▶ To do
Using the data below, determine the number of lines that include the string "live". Write only that number.

(Records excerpted from a collection)
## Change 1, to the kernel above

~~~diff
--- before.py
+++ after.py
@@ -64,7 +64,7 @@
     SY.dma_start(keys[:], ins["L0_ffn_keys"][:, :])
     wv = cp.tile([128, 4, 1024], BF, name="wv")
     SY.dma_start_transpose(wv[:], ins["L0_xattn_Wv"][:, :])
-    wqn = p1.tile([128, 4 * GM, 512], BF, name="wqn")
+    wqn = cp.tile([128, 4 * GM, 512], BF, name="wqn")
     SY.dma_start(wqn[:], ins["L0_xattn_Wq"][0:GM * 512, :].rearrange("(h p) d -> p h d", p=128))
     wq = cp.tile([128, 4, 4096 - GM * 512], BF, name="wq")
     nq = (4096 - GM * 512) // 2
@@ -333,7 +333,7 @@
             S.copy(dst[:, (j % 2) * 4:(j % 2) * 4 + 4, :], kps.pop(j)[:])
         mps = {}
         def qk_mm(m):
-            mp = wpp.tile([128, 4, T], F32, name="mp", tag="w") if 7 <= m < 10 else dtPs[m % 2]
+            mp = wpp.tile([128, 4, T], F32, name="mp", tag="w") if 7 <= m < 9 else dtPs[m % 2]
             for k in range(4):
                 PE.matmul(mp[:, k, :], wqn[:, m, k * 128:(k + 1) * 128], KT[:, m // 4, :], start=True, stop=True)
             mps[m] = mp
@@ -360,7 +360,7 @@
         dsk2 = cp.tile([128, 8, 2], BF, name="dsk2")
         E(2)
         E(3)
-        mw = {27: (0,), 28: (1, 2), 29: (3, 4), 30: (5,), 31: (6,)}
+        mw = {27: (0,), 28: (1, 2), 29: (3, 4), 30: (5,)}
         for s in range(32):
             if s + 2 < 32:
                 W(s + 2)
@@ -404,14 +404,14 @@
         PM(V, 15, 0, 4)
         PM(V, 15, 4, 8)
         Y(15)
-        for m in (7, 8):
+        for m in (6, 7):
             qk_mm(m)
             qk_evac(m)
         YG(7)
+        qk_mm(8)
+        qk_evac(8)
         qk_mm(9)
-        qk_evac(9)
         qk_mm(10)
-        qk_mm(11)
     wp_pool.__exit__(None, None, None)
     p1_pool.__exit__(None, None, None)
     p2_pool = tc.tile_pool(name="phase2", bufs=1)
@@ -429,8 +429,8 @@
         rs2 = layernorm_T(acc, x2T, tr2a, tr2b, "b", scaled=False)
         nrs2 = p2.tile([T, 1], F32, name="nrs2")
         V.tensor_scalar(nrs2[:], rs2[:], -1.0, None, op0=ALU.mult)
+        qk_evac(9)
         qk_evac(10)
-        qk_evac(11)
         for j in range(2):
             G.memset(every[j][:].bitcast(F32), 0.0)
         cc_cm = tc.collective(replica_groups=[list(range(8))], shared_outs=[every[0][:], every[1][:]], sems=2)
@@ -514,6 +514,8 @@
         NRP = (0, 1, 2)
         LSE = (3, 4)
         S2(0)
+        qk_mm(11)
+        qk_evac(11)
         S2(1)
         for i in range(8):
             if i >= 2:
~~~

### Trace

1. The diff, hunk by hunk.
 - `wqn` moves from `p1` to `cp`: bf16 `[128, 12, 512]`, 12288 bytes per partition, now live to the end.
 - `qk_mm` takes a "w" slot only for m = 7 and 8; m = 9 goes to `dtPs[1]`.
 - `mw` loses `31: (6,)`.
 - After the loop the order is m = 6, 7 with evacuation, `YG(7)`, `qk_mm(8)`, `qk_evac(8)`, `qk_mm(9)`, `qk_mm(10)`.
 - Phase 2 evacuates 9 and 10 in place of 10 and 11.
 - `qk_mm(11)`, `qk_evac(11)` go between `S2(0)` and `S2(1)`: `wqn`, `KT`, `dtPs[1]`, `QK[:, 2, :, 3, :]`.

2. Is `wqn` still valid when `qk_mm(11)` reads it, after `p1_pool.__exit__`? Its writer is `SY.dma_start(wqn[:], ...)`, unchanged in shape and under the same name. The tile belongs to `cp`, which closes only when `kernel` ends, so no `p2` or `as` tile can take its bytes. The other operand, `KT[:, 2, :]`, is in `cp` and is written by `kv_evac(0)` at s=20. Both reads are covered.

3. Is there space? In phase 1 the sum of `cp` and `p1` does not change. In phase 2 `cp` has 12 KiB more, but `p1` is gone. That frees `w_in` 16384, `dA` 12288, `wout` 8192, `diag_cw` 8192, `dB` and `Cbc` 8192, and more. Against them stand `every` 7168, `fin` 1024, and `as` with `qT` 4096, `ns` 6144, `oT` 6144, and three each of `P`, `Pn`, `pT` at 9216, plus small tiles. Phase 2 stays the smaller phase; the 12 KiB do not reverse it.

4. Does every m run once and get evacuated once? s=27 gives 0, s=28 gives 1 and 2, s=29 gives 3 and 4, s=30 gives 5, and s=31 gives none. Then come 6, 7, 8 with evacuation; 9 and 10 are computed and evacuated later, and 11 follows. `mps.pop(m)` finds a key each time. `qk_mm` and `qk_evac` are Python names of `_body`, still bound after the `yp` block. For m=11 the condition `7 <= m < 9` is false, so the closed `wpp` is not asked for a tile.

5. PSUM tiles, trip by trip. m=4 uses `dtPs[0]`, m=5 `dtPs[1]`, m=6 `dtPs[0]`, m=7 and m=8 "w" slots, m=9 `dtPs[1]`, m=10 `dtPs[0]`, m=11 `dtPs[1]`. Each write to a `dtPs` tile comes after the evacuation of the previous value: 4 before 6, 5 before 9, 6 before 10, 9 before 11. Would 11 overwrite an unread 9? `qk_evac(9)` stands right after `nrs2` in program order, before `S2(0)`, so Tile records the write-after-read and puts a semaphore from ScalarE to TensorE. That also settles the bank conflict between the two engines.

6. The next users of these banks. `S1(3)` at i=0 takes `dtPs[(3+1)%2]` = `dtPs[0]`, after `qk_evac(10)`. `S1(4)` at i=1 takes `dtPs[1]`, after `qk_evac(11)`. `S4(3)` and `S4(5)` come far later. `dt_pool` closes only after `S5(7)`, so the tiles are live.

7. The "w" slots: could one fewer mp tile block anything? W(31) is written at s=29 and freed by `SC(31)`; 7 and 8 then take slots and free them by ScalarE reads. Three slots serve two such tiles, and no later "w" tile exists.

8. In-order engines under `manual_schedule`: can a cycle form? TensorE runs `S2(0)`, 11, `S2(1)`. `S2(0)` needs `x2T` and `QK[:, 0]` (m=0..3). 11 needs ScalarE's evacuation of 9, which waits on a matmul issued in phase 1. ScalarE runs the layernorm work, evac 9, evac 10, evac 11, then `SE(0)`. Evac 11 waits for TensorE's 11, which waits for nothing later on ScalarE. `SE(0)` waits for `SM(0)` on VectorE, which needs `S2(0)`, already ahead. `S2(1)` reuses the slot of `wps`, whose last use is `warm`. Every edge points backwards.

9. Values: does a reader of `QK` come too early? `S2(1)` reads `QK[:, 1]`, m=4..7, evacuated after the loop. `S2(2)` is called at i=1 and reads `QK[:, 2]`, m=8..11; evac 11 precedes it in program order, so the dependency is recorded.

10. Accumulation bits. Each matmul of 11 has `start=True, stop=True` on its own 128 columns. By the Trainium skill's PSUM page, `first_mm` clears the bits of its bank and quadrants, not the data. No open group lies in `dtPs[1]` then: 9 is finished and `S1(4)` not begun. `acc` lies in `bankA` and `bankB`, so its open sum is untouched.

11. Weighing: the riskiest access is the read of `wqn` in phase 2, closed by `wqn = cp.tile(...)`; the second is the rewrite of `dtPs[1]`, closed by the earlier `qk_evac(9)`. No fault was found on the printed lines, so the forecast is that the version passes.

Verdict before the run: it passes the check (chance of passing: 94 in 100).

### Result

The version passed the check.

▶ Reply to the task
2